Nun ist es also Gewiss. Günther Oettinger, seines Zeichens ehemaliger Ministerpräsident von Baden-Württemberg, wird neuer EU-Digitalkommissar.
Wie die Jungfrau zum Kind kommt nun Oettinger zur Verantwortung für die digitale Wirtschaft und Gesellschaft in Europa. Der als "Aktenfresser" bekannte Schwabe, bis dato für das Energieressort auf europäischer Ebene zuständig, soll es nun richten. In diesem Zusammenhang stellt sich ernsthaft die Frage: wie? Mit Verlaub, Oettinger ist ein erfahrener Politiker. Fleißig, akribisch, lange im politischen Zirkus aktiv und mit Steherfähigkeiten in der EU-Politik versehen.

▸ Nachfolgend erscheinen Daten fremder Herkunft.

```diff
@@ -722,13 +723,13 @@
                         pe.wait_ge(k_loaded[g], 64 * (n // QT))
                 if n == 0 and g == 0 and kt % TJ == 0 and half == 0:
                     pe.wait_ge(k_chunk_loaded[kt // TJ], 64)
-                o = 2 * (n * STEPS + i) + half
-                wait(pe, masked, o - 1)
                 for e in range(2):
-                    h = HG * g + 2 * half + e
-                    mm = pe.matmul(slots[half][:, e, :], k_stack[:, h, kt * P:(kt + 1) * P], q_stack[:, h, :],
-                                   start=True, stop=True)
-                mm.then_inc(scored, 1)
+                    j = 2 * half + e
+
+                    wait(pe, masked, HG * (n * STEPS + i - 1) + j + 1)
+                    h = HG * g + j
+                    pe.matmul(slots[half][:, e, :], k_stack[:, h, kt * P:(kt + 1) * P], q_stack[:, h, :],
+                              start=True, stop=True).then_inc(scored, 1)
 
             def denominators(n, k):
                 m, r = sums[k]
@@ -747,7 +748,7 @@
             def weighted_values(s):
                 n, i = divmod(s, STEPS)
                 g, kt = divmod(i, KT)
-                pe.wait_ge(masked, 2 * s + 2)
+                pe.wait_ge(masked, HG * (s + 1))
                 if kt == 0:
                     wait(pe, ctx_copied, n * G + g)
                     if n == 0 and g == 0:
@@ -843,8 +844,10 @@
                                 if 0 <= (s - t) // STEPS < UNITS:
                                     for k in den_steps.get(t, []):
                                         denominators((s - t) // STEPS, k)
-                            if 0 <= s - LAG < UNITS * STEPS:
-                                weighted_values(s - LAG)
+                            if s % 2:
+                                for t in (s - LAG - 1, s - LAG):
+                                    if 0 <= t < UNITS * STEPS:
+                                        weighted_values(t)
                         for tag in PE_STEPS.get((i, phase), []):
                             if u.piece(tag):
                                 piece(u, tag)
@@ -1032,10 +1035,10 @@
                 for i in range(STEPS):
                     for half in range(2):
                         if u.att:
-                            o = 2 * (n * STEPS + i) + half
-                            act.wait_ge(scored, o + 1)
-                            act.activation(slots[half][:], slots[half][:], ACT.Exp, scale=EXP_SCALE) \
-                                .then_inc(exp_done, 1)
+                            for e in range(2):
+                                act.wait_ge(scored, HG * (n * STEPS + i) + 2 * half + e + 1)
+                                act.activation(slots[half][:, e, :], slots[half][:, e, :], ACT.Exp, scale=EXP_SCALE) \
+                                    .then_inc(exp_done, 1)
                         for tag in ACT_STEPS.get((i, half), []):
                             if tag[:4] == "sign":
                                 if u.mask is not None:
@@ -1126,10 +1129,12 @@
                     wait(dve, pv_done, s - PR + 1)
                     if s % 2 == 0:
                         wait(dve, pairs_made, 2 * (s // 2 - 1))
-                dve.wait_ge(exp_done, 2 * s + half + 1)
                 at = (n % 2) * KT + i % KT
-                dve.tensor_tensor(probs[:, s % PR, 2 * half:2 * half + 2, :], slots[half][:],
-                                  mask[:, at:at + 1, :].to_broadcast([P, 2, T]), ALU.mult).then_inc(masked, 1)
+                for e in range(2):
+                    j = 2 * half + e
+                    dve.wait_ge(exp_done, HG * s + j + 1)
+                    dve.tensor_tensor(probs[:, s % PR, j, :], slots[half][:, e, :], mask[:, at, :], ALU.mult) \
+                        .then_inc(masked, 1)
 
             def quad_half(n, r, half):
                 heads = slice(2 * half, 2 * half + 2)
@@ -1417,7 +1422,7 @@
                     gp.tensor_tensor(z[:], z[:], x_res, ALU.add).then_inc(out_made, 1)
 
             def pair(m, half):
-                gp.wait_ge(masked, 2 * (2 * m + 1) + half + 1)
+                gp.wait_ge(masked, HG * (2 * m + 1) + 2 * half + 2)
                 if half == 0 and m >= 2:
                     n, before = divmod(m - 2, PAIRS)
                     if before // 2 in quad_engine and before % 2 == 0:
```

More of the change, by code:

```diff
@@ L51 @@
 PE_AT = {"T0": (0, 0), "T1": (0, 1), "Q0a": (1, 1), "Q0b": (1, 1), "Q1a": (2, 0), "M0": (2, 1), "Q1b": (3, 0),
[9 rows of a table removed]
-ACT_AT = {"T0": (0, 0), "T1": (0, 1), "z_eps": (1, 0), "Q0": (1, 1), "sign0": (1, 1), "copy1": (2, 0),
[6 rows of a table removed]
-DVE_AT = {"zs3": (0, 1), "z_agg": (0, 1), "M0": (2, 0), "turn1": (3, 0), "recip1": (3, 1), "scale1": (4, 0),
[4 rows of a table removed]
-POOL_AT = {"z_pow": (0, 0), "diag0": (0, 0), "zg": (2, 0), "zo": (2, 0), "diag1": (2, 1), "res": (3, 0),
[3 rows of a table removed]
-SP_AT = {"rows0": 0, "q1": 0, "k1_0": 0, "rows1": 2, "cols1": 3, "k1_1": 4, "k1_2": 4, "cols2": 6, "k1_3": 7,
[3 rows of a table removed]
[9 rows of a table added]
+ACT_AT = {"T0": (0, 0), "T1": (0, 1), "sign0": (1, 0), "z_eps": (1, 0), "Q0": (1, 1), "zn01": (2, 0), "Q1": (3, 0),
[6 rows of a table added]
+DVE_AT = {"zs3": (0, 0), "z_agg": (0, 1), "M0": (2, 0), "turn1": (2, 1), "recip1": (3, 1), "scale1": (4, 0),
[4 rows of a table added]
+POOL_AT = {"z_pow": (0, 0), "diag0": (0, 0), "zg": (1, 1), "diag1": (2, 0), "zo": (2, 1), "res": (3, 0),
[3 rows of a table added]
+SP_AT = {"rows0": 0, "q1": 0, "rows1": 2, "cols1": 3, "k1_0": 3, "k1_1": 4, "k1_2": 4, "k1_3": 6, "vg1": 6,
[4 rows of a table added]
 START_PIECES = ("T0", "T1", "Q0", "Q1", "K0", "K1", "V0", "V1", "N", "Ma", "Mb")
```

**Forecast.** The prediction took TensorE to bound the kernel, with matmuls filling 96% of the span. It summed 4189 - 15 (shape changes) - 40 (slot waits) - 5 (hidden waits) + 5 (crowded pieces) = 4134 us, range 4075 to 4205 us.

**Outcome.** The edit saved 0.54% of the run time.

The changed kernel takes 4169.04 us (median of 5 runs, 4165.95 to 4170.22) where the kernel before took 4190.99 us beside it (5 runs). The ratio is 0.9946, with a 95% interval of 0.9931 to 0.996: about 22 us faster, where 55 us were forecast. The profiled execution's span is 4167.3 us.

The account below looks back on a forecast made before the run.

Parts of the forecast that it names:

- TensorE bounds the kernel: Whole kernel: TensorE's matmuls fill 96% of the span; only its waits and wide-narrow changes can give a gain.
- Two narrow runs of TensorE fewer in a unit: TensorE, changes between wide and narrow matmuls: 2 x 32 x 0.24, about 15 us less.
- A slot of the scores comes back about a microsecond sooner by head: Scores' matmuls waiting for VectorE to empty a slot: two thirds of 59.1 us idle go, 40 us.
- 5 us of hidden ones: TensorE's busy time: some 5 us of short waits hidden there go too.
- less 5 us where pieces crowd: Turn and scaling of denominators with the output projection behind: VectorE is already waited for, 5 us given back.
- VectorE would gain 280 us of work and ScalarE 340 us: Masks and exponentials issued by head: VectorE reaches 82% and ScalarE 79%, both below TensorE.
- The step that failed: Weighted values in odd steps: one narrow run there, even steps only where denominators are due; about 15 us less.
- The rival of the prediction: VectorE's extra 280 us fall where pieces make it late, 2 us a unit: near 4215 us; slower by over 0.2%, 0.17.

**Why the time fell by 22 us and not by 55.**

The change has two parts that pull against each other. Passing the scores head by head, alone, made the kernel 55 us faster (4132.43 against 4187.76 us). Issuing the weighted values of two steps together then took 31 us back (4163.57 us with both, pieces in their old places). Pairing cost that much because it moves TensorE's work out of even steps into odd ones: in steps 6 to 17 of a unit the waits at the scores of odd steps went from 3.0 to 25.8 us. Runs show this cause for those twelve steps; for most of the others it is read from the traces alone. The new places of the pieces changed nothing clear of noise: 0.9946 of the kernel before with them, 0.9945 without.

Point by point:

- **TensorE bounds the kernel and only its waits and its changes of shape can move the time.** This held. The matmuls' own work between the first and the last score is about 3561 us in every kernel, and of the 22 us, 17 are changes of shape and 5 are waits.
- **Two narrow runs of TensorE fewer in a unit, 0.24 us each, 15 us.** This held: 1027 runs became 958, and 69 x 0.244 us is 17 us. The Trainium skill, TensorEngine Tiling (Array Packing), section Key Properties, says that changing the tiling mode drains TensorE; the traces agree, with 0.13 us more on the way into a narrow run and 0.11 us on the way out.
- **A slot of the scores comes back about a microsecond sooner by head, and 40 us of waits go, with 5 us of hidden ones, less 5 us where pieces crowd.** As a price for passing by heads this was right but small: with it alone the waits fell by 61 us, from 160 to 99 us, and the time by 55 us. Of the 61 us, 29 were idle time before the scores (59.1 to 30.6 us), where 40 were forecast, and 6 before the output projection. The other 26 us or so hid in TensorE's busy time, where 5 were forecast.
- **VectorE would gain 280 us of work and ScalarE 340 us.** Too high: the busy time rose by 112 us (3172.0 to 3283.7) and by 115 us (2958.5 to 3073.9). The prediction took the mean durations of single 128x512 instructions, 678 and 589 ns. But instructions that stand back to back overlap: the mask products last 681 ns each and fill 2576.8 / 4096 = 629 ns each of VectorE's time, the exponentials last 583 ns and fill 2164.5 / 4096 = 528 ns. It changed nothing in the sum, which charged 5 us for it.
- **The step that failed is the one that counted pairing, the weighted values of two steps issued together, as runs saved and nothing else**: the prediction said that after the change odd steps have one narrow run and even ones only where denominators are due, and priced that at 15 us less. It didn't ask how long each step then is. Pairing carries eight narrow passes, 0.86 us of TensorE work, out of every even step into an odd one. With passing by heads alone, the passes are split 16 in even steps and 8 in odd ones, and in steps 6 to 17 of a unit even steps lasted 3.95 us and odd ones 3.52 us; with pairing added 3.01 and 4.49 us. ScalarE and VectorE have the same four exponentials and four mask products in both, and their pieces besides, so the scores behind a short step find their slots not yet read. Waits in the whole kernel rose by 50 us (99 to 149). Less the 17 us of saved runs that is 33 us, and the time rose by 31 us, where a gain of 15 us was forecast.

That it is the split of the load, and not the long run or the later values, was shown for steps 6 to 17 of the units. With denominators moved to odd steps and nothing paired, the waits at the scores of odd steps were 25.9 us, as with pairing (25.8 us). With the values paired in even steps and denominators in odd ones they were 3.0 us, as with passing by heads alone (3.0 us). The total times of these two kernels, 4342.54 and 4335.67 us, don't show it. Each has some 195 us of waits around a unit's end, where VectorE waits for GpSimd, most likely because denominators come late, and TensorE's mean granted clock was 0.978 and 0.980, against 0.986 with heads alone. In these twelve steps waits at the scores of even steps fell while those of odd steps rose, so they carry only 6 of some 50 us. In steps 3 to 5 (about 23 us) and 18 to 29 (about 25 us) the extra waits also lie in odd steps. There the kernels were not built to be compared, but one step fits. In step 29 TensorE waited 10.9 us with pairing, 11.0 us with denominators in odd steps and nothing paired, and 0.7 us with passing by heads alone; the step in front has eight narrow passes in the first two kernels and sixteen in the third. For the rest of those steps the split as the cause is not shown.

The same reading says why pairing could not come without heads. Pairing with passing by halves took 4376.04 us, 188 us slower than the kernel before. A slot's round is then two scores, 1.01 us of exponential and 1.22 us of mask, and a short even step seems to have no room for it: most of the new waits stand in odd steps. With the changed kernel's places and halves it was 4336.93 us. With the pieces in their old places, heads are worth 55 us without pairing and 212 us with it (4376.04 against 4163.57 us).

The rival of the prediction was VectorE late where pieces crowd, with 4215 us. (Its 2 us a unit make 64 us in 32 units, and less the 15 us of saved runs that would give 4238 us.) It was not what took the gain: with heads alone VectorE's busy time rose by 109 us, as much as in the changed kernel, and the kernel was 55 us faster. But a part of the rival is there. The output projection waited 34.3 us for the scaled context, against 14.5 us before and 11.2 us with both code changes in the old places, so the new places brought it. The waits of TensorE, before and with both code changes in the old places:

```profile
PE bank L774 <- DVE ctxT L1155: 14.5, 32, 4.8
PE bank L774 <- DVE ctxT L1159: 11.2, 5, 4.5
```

Das ist erst mal ein Pfund. Aber Digitales? Sichtlich um Worte ringend trat Oettinger nach seiner Ernennung vor die Kameras. Seine politischen Gegner spotten: "Da wird der Bock zum Gärtner gemacht", oder "er sei eine Fehlbesetzung". Und Günther Oettinger? Er selbst hält den Ball flach und sieht sich "nicht als digital native". Sicher muss man auch Politikern einen Vertrauensvorschuss geben. Ob 100 Tage, mehr oder weniger, sei dahingestellt. Sicher ist nur, dass die Zeit drängt. Zu viele ungelöste Fragen sind mit dem digitalen Thema verwoben, sollten auf der politischen Agenda eigentlich ganz oben stehen. Angefangen beim Thema Abhörskandale über Cybercrime bis hin zum Zankapfel von Urheberrechten in einer vernetzten Welt.
Mit anderen Worten: Wir sind mittendrin. Nur der neue EU-Kommissar scheinbar nicht. Was es braucht, ist ein erfahrener Politiker, der sich in der Sache auskennt. Der Substanz auf dem Feld der digitalen Agenda mitbringt – das Große und Ganze im Blick hat. Sollte es Oettinger nicht gelingen, die drängenden Fragen zu klären und eine einheitliche Marschrichtung vorzugeben, droht ein erneutes (oder weiteres) Versanden der Themen. Ein Risiko, das die möglichen Chancen für einen neuen digitalen Weg in Europa aktuell zu überwiegen scheint.